INFORMATION PROVIDED:

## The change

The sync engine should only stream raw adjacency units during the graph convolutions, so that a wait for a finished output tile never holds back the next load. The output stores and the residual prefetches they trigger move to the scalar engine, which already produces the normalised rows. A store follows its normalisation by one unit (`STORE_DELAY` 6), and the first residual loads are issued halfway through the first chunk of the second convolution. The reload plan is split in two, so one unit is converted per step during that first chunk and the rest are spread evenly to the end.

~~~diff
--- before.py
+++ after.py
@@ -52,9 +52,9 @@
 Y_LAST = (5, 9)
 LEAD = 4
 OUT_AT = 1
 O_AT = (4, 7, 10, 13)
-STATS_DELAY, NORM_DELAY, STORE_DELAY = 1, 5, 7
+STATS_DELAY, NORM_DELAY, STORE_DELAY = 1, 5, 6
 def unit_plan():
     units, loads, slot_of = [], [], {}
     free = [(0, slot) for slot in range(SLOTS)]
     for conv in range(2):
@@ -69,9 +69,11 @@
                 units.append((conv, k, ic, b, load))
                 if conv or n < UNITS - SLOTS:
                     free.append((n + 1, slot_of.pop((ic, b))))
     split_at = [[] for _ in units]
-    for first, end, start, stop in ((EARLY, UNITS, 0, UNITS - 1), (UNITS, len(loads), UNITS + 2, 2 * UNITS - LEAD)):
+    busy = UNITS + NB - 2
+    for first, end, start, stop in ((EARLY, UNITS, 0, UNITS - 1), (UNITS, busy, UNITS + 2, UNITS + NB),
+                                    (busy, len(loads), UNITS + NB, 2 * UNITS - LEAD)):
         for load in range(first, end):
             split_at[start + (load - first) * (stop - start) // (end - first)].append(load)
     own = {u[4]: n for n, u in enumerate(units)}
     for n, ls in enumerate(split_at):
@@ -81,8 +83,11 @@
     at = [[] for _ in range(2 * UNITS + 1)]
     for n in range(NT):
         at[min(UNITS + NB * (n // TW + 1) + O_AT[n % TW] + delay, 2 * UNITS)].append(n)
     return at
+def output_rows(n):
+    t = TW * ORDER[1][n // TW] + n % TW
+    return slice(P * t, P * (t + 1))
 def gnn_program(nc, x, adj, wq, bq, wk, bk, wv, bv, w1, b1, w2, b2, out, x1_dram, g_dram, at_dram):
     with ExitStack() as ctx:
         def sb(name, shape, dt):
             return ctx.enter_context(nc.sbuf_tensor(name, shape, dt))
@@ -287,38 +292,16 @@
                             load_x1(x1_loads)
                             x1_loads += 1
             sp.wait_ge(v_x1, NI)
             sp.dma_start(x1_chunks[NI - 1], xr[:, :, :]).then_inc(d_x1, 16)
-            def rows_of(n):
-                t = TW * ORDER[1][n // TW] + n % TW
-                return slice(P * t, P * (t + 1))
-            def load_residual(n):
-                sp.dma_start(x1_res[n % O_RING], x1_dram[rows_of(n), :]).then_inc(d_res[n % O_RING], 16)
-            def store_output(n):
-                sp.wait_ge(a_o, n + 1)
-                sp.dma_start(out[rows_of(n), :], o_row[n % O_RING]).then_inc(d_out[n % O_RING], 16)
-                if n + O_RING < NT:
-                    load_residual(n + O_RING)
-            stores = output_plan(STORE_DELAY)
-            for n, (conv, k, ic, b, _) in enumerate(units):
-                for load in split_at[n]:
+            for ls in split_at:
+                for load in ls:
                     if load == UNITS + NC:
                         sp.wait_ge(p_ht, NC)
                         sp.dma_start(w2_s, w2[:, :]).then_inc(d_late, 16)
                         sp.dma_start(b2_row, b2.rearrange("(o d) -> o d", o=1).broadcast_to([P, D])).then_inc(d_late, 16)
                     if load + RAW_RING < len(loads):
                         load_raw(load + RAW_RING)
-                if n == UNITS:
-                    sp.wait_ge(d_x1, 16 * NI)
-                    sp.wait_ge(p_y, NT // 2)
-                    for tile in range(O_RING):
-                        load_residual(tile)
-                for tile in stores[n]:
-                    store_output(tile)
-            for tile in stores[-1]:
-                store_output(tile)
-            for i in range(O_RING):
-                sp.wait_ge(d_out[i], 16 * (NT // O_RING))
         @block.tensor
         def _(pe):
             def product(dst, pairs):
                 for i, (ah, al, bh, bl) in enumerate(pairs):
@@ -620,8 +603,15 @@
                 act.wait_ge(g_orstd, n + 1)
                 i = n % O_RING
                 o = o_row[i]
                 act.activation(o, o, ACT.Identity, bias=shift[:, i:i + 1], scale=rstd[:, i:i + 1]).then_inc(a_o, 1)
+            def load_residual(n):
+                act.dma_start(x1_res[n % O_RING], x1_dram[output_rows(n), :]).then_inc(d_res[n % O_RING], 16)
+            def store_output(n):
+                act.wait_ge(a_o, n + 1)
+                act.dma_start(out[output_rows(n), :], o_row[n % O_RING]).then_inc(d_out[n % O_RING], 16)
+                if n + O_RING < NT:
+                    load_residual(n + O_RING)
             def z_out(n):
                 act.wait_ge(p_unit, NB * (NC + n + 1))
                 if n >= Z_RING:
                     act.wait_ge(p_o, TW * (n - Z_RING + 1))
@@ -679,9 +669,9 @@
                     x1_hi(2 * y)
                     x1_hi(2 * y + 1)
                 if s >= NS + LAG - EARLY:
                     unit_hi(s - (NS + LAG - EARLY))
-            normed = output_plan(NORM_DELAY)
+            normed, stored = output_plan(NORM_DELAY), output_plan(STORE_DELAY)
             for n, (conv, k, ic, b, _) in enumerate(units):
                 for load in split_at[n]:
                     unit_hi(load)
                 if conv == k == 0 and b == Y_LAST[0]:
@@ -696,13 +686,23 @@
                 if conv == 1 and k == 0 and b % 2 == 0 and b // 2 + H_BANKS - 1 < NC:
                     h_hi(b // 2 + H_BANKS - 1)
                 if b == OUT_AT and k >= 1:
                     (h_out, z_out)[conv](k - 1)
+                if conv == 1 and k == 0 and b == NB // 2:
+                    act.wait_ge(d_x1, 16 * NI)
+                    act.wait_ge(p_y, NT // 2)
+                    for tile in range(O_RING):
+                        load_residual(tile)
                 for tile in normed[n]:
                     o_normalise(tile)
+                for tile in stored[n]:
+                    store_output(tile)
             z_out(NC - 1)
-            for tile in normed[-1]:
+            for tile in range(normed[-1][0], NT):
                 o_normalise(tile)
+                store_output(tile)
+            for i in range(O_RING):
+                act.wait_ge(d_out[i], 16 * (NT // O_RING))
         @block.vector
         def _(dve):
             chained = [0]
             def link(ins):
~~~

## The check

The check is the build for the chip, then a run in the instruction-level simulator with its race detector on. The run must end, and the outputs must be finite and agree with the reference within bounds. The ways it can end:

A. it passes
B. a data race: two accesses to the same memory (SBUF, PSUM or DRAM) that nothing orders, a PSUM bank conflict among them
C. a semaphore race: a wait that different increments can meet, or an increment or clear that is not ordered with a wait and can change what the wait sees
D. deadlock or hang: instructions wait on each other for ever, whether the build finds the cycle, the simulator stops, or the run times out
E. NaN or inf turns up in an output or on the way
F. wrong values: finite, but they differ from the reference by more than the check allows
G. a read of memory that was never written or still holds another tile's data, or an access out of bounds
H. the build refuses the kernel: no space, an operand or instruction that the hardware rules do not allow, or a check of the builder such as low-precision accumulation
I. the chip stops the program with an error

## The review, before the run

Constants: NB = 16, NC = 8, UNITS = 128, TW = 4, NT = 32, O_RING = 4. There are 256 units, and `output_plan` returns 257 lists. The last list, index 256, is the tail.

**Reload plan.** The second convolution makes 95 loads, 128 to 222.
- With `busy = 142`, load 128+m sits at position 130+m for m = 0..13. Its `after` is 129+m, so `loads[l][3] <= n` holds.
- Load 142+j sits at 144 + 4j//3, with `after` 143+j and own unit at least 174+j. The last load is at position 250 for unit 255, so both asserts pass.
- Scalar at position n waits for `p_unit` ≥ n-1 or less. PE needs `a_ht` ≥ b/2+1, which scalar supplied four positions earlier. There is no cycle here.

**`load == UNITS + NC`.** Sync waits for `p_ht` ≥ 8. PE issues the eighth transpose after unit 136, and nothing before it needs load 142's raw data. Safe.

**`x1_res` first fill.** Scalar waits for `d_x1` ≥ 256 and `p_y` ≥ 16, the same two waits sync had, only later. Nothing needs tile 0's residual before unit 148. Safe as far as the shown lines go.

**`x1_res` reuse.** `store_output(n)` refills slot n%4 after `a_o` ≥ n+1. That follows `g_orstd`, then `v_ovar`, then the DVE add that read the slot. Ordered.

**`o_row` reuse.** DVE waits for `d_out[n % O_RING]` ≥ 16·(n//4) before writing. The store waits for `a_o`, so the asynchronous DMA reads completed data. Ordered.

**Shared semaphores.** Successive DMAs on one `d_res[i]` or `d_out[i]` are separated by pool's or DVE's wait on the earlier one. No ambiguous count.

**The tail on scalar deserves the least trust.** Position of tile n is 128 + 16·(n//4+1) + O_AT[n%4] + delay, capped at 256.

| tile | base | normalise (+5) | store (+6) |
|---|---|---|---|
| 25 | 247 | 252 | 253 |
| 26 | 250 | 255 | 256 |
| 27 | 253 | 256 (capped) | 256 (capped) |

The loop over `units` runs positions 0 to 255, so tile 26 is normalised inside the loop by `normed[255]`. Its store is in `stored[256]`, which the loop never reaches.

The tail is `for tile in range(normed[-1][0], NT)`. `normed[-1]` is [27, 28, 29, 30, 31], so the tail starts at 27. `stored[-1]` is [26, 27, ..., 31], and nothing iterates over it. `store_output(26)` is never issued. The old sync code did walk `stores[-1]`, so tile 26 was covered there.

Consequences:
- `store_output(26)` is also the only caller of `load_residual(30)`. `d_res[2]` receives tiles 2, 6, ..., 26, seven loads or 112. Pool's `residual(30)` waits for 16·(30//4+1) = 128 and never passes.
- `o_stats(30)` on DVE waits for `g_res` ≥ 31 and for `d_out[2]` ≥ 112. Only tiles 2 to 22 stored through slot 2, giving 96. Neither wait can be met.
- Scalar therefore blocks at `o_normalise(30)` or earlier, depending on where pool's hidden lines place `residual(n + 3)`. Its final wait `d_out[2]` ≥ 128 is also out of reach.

WHAT IS REQUIRED: Reproduce each line of the material that mentions "change".

FINAL ANSWER:
## The change
C. a semaphore race: a wait that different increments can meet, or an increment or clear that is not ordered with a wait and can change what the wait sees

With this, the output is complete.